There is an electrical difference as well between stars and planets which part2 of the alternative electric magnoflux universe tries to explain.
CliveS

Yeah, OK.

Protons and Neutrons have nothing to do with matter/antimatter. There are antiprotons. There are antineutrons.

An electrical difference has nothing to do with matter/antimatter.

As far as the "alternative electric magnoflux universe" you will soon find this post moved to The Unexplained.

Meteor Wayne
 
G

Garson007

Guest
Is this saying what I think it's saying? That we can actually "create" energy/matter? That is... in violation of so many theories it's scary.
 
M

MeteorWayne

Guest
Not sure what "it" you mean here with so many posts above.

You can't create matter or energy in our Universe, however you can convert from one to the other.
 
G

Garson007

Guest
MeteorWayne":12iiic94 said:
Not sure what "it" you mean here with so many posts above.

You can't create matter or energy in our Universe, however you can convert from one to the other.
This is my understanding: In the standard model the creation of anti-matter results in equal and opposite amount of creation in matter - so that the net result of "creation" is zero. Now if said creation resulted in more matter than antimatter then cancelling out the two would not result in a net-effect of zero, but rather a result slightly biased towards matter. Therefore matter is created.
 
M

MeteorWayne

Guest
Well at the moment of the big bang, both matter and antimatter were created. We are the excess matter left over after things almost cancelled out.

Since then, no energy has been created, just converted between matter and energy..

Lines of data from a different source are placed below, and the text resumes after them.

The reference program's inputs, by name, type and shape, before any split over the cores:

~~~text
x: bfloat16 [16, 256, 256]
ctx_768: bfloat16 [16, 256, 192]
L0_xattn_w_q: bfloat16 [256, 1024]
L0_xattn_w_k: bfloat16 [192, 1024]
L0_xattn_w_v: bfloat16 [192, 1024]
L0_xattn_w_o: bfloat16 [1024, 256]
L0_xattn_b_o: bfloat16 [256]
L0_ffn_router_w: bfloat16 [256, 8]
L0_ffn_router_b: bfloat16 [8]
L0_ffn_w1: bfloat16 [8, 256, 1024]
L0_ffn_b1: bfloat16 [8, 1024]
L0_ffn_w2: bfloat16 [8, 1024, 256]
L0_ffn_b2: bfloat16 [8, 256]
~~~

At least that's our current understanding.

MW
 
R

ramparts

Guest
Garson007":2f35410r said:
MeteorWayne":2f35410r said:
Not sure what "it" you mean here with so many posts above.

You can't create matter or energy in our Universe, however you can convert from one to the other.
This is my understanding: In the standard model the creation of anti-matter results in equal and opposite amount of creation in matter - so that the net result of "creation" is zero. Now if said creation resulted in more matter than antimatter then cancelling out the two would not result in a net-effect of zero, but rather a result slightly biased towards matter. Therefore matter is created.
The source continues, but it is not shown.